WHAT YOU ARE ASKED TO DO: Beneath this line are the data; copy exactly the part of them that opens with the line containing "- The price, 0.056" and closes with the line containing "terms were off.**", and only that part.

Records excerpted from a collection
• • • •

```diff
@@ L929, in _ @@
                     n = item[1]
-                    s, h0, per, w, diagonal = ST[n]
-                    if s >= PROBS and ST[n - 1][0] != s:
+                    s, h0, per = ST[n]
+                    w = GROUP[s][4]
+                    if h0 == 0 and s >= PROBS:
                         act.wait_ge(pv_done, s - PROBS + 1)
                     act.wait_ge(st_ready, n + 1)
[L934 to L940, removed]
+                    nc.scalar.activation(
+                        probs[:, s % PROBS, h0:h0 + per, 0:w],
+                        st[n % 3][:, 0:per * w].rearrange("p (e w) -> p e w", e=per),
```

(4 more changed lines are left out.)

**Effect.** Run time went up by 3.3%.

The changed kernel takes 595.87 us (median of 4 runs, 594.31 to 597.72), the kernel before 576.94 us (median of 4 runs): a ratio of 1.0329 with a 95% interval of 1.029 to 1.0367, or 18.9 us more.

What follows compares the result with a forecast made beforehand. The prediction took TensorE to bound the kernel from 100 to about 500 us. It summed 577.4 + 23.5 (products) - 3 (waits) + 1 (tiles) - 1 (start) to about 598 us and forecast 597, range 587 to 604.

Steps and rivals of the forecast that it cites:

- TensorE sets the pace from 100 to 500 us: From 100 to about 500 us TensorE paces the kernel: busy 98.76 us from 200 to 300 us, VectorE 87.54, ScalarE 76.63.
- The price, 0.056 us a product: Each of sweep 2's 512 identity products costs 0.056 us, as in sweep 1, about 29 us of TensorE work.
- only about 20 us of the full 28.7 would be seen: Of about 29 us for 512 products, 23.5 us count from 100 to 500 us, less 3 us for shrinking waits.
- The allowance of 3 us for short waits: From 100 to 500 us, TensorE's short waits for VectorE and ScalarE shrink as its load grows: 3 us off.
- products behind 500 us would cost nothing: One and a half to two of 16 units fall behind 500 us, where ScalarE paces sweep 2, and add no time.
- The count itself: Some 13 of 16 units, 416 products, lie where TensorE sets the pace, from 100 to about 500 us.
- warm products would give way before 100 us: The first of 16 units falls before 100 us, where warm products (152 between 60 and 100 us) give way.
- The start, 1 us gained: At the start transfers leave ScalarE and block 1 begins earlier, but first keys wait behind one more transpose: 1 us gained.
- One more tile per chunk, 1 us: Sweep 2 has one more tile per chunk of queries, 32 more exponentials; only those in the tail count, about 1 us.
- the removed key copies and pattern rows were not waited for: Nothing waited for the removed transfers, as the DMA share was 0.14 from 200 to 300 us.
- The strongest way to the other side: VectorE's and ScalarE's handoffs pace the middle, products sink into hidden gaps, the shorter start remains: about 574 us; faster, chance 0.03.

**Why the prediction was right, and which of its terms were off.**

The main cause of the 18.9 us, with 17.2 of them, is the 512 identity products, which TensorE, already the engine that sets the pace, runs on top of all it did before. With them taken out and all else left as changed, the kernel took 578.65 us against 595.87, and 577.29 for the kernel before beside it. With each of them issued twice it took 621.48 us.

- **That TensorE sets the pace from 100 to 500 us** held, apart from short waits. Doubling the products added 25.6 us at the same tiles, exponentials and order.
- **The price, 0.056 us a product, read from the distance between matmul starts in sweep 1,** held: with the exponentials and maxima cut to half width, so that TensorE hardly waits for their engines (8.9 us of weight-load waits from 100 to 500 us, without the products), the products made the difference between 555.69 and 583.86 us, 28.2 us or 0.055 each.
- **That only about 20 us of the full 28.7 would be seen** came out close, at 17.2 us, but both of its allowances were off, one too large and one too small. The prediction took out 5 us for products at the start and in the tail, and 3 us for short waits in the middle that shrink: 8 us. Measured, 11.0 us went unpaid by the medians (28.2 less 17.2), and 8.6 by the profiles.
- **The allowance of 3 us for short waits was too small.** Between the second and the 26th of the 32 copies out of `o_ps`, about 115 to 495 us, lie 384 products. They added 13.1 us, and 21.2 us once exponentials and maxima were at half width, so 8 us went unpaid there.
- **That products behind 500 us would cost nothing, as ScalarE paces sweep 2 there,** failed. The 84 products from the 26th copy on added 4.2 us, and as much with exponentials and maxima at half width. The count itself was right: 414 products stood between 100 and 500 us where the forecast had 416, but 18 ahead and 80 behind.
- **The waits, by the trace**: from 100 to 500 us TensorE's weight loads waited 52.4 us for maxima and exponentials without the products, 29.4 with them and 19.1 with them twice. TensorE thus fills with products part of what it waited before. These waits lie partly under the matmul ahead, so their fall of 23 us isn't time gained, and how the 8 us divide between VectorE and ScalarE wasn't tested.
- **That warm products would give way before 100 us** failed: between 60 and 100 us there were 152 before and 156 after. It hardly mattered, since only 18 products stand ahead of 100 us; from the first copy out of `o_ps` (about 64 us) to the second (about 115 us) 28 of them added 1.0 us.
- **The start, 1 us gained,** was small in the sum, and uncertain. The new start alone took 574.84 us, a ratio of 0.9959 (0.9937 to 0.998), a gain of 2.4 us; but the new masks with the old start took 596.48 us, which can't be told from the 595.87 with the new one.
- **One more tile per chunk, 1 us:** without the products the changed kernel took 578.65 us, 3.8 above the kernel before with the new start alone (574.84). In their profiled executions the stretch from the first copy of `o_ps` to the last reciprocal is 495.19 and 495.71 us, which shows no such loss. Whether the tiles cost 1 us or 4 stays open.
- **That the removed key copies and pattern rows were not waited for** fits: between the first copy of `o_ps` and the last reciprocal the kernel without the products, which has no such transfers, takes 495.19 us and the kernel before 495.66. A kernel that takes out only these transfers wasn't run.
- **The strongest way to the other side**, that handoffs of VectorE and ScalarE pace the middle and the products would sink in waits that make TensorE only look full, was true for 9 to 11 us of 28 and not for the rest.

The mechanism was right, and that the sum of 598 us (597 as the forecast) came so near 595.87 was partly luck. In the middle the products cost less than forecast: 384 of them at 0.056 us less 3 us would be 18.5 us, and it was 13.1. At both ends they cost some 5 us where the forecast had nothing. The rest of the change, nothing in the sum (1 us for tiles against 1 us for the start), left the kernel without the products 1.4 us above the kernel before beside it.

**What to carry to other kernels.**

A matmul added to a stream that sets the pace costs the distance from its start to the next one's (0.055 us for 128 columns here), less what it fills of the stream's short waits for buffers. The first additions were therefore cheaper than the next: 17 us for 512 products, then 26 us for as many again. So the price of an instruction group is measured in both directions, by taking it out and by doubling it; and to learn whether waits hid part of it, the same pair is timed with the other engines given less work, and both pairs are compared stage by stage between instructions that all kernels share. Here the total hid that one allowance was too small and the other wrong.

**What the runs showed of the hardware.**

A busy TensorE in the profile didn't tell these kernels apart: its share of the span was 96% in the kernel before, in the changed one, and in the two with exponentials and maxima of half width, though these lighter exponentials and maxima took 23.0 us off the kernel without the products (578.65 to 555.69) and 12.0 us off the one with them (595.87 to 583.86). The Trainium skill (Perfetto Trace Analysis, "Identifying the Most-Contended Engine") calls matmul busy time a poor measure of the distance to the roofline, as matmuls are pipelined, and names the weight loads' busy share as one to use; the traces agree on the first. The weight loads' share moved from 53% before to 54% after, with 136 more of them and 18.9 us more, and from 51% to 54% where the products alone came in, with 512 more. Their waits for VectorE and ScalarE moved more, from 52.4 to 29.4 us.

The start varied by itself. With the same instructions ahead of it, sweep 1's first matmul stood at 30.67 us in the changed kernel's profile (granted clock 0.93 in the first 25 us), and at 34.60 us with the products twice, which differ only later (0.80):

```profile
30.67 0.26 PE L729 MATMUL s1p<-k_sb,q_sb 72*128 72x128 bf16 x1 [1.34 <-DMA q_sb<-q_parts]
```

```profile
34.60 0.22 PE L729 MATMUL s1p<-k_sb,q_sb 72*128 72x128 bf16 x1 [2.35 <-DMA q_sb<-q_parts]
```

• • • •

SOLUTION TO THE PROBLEM:
- The price, 0.056 us a product: Each of sweep 2's 512 identity products costs 0.056 us, as in sweep 1, about 29 us of TensorE work.
- only about 20 us of the full 28.7 would be seen: Of about 29 us for 512 products, 23.5 us count from 100 to 500 us, less 3 us for shrinking waits.
- The allowance of 3 us for short waits: From 100 to 500 us, TensorE's short waits for VectorE and ScalarE shrink as its load grows: 3 us off.
- products behind 500 us would cost nothing: One and a half to two of 16 units fall behind 500 us, where ScalarE paces sweep 2, and add no time.
- The count itself: Some 13 of 16 units, 416 products, lie where TensorE sets the pace, from 100 to about 500 us.
- warm products would give way before 100 us: The first of 16 units falls before 100 us, where warm products (152 between 60 and 100 us) give way.
- The start, 1 us gained: At the start transfers leave ScalarE and block 1 begins earlier, but first keys wait behind one more transpose: 1 us gained.
- One more tile per chunk, 1 us: Sweep 2 has one more tile per chunk of queries, 32 more exponentials; only those in the tail count, about 1 us.
- the removed key copies and pattern rows were not waited for: Nothing waited for the removed transfers, as the DMA share was 0.14 from 200 to 300 us.
- The strongest way to the other side: VectorE's and ScalarE's handoffs pace the middle, products sink into hidden gaps, the shorter start remains: about 574 us; faster, chance 0.03.

**Why the prediction was right, and which of its terms were off.**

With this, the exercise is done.